- Born: November 14, 1986 (age 38) Ringerike, Norway
- Origin: Geilo
- Genres: Folk music, jazz, musical improvisation
- Occupation: Musician
- Instrument(s): Mandolin, cittern, acoustic guitar, electric guitar, tin whistle, bukkehorn, piano
- Years active: 2008–present
- Website: www.EspenWensaas.com

= Espen Wensaas =

Espen Wensaas (born November 14, 1986) is a Norwegian musician and multi-instrumentalist (most notably mandolin, cittern and guitar) residing in Oslo, Norway. He is mostly known for performing Norwegian and Scandinavian folk music on guitar and modern cittern.

== Education ==
Wensaas started his musical education at Toneheim Folk High School in 2004, where he studied classical guitar and other music related subjects.

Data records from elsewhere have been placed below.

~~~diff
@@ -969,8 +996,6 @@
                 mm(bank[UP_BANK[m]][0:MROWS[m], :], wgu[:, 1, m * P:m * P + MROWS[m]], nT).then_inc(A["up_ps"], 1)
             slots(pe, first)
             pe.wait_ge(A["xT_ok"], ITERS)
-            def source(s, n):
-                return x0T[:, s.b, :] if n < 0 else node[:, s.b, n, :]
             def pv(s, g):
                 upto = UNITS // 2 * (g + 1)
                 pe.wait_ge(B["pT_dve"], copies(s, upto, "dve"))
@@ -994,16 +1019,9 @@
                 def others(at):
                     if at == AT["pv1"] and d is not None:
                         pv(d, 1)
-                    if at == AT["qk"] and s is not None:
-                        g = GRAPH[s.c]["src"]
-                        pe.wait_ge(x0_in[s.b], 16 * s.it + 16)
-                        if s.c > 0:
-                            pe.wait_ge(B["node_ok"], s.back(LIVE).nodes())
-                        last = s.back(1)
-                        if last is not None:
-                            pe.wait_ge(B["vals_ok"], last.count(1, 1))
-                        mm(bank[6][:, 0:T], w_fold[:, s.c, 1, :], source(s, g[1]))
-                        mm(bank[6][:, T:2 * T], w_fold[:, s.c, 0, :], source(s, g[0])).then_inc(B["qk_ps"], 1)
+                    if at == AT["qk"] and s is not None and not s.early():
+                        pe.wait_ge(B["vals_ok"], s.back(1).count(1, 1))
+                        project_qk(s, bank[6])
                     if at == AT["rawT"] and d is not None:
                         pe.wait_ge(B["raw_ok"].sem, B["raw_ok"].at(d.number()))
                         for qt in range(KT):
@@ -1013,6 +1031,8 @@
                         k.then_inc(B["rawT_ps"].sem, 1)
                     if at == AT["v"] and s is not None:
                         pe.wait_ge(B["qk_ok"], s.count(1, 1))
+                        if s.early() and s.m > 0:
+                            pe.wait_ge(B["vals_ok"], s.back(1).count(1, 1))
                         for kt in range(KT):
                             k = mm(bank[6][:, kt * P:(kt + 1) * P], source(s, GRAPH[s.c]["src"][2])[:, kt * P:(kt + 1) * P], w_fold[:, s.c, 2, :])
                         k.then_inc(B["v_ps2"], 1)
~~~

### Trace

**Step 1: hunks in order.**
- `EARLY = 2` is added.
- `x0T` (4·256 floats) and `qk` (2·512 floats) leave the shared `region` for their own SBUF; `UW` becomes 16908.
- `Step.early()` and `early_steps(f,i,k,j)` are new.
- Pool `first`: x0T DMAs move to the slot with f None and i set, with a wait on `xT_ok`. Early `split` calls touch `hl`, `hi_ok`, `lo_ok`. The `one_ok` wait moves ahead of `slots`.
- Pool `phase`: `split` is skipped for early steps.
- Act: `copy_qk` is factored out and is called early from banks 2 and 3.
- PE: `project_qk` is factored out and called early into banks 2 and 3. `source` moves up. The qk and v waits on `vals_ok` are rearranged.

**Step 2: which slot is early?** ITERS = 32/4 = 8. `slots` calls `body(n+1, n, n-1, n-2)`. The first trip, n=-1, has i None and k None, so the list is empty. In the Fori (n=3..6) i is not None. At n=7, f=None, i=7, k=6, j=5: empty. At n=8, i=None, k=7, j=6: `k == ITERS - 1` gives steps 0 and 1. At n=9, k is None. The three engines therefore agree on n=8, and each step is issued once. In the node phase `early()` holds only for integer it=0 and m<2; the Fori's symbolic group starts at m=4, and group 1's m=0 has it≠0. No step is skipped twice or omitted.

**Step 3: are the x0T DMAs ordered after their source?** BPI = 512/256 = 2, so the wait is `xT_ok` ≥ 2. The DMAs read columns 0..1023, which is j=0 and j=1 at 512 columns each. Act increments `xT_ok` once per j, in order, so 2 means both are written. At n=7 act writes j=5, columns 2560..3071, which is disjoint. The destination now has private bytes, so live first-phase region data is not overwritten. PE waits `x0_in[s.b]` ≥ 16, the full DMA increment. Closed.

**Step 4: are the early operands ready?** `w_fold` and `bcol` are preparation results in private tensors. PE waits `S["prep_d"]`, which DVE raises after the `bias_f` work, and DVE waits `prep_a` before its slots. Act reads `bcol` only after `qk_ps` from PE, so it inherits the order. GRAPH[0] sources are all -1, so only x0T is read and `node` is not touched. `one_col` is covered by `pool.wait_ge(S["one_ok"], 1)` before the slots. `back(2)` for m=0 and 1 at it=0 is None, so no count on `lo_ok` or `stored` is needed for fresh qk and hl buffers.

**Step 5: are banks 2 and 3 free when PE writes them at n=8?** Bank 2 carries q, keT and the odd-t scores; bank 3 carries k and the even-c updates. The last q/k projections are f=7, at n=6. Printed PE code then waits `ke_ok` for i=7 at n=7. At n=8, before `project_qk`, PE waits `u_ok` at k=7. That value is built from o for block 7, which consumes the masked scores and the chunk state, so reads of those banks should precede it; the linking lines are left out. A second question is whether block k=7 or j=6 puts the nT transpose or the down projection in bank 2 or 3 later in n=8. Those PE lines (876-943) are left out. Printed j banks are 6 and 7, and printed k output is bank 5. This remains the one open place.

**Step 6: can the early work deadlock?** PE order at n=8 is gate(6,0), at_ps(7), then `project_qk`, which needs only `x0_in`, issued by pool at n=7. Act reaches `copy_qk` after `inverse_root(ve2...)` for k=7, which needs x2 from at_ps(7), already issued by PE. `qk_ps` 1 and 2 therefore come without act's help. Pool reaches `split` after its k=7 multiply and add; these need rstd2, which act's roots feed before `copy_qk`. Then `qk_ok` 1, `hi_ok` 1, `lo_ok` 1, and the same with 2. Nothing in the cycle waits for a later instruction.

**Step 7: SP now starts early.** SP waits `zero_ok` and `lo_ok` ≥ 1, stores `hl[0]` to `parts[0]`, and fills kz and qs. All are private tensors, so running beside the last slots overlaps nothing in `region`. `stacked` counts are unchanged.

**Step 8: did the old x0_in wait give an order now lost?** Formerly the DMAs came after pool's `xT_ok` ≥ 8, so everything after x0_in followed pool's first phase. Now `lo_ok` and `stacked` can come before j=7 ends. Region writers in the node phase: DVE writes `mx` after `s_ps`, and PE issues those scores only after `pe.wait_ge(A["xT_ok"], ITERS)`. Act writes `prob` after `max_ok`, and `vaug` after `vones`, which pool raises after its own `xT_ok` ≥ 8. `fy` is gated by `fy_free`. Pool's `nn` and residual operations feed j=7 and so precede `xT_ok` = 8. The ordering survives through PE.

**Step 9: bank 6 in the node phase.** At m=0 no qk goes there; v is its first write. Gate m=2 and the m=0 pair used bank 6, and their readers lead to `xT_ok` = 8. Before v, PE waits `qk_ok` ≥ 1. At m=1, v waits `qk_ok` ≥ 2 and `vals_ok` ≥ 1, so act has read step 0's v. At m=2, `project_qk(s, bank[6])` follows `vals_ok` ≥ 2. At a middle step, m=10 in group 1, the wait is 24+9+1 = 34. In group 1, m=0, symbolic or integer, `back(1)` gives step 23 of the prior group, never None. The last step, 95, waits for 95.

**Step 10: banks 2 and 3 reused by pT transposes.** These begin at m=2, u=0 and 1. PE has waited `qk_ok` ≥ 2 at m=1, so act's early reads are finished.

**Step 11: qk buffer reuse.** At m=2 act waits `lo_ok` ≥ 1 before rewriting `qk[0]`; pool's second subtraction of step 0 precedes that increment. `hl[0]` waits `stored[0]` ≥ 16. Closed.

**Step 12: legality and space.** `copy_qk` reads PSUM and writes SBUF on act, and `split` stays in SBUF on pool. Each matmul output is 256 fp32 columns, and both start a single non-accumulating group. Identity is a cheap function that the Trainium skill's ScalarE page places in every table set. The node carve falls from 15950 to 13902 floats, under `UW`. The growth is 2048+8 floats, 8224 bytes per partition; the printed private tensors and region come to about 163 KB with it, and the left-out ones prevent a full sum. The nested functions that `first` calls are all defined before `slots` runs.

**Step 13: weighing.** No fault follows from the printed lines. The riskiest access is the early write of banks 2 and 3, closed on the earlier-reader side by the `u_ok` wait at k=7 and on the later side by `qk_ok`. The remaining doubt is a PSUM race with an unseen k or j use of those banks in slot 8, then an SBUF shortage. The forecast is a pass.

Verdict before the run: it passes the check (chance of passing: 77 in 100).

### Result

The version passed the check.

Later on he continued his classical training in Ringerike High School in Hønefoss. After high school Wensaas moved to Stavanger in 2009 to study jazz guitar at the University of Stavanger. He moved to Oslo in 2010 and was admitted to a bachelor's degree in musical performance at the Norwegian Academy of Music in Oslo. He graduated from the academy in 2015, also receiving the highest grade possible on his final exam concert. In 2018 he became the first student admitted to the masters program in the folk department at the same academy with guitar and cittern as the main instruments. He finished his master's degree in 2020.

== Professional career ==
Wensaas has worked as a freelance musician since 2008.
He has gone on tours and played many concerts and performances with several different groups and projects. Amongst his collaborations are Åse Kleveland, Stian Carstensen, Steinar Ofsdal, Unni Løvlid, Aslak Brimi, Bjørn Kåre Odde, Jelena Tomasevic, Silje Nergaard, Elin Kåven, Carl Morten Iversen, FRIKAR, KORK, Tore Bruvoll, Emil Solli Tangen and Ståle Ytterli.